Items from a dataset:
┌────────
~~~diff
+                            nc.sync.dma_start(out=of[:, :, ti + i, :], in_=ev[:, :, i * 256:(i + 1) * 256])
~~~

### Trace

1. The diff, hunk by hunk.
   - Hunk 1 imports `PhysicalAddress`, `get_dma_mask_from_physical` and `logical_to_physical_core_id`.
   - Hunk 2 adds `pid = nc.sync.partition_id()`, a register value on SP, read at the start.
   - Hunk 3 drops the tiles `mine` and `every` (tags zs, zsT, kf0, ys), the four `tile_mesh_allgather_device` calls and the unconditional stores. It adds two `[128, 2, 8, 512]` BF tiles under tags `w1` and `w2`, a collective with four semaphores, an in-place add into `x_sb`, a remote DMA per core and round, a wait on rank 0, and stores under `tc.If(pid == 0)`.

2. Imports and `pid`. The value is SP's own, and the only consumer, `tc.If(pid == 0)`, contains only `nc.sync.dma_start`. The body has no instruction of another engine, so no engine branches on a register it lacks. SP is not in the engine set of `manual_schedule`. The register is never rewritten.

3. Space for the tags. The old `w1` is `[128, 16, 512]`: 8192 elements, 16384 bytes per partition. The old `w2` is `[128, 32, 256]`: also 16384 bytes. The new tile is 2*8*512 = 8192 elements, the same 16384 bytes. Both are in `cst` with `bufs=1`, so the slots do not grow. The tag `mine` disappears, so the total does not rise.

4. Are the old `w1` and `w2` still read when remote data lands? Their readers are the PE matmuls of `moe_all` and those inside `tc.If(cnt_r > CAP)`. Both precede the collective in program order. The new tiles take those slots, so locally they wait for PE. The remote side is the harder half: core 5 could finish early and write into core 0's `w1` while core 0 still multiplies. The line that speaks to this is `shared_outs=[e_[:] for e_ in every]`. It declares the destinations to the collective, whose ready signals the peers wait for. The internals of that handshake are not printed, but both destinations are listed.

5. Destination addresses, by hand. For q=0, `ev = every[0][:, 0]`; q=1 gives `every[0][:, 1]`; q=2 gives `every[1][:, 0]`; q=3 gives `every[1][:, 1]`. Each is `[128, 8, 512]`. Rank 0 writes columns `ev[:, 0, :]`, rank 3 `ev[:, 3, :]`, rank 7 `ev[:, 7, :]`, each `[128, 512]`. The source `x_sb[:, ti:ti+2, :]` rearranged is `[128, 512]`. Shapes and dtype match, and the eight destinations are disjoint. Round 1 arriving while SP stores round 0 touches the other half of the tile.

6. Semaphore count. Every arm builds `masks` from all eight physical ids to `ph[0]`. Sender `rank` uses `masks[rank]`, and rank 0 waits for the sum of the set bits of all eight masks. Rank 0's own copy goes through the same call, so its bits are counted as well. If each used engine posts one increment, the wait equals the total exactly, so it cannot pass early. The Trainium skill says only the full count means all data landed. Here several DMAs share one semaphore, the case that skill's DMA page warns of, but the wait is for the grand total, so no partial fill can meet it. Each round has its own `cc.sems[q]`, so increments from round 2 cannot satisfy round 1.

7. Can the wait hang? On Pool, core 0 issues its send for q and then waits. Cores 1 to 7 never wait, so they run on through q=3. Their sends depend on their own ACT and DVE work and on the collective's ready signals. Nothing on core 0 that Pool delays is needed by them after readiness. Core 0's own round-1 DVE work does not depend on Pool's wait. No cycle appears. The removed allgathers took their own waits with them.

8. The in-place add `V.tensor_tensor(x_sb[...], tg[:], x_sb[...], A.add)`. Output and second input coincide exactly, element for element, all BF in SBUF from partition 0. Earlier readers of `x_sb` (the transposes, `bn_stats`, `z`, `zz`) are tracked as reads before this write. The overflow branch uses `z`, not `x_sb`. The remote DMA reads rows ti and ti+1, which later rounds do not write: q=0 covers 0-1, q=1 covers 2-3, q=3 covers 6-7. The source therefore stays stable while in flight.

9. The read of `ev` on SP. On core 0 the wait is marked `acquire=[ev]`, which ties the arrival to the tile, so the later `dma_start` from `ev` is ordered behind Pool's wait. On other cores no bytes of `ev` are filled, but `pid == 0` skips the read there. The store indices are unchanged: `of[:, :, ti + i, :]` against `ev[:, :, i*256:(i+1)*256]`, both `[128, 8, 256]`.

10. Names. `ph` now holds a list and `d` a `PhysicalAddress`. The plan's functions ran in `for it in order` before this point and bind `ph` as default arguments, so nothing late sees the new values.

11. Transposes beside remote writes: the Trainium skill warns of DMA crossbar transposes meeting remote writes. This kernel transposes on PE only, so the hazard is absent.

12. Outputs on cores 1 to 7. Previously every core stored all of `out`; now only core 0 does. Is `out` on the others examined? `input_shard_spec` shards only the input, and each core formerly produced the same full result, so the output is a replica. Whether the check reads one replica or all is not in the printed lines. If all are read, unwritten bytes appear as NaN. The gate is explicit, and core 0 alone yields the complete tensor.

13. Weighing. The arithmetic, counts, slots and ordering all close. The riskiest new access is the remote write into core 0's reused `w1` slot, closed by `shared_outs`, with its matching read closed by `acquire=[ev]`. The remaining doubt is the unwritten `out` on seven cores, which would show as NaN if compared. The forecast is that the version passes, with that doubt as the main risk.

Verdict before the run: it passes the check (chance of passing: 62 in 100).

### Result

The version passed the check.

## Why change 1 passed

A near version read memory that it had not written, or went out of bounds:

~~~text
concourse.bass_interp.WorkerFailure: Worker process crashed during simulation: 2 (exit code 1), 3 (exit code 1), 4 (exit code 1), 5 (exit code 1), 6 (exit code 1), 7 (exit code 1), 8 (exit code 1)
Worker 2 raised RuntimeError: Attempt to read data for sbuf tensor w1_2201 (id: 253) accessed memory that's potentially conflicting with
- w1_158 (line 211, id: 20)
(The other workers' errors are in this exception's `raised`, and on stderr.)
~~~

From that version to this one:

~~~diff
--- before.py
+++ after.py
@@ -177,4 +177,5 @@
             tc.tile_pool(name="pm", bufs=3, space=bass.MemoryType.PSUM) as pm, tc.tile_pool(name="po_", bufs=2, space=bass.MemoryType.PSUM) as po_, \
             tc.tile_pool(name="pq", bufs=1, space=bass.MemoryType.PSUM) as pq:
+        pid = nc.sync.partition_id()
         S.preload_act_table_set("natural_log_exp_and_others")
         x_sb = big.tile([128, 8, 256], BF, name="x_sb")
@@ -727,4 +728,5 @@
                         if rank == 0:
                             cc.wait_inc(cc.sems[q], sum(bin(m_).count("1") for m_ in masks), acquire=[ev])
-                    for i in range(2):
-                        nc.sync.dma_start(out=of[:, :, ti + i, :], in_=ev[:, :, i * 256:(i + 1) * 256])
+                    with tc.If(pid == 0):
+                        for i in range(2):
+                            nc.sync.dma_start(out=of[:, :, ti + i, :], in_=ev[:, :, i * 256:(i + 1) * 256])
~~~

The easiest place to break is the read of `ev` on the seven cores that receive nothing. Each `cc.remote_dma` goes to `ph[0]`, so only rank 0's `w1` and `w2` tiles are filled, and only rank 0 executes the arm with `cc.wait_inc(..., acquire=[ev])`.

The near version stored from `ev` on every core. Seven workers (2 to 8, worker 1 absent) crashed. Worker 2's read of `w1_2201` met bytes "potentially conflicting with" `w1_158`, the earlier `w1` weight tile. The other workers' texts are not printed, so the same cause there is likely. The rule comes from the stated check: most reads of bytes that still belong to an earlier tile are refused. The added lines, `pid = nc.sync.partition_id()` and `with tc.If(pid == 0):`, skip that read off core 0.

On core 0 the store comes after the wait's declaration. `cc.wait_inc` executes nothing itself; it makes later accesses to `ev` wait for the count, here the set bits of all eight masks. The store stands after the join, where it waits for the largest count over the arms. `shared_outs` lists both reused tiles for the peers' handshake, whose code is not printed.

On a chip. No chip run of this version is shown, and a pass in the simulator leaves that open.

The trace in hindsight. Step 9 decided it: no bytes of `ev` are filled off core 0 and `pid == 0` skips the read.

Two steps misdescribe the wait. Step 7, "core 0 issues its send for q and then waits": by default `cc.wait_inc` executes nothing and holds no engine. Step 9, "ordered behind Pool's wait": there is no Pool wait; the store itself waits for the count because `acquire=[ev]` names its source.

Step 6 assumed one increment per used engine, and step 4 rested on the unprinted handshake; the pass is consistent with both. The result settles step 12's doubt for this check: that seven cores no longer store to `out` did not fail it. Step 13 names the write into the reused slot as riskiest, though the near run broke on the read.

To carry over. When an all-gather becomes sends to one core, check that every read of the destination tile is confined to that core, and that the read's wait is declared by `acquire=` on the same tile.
└────────
EXERCISE:
Copy word for word the stretch of entries above from the line that has "4. Are the old" through the line that has "5. Destination addresses, by", both ends included, and nothing outside it.

SOLUTION TO THE PROBLEM:
4. Are the old `w1` and `w2` still read when remote data lands? Their readers are the PE matmuls of `moe_all` and those inside `tc.If(cnt_r > CAP)`. Both precede the collective in program order. The new tiles take those slots, so locally they wait for PE. The remote side is the harder half: core 5 could finish early and write into core 0's `w1` while core 0 still multiplies. The line that speaks to this is `shared_outs=[e_[:] for e_ in every]`. It declares the destinations to the collective, whose ready signals the peers wait for. The internals of that handshake are not printed, but both destinations are listed.

5. Destination addresses, by hand. For q=0, `ev = every[0][:, 0]`; q=1 gives `every[0][:, 1]`; q=2 gives `every[1][:, 0]`; q=3 gives `every[1][:, 1]`. Each is `[128, 8, 512]`. Rank 0 writes columns `ev[:, 0, :]`, rank 3 `ev[:, 3, :]`, rank 7 `ev[:, 7, :]`, each `[128, 512]`. The source `x_sb[:, ti:ti+2, :]` rearranged is `[128, 512]`. Shapes and dtype match, and the eight destinations are disjoint. Round 1 arriving while SP stores round 0 touches the other half of the tile.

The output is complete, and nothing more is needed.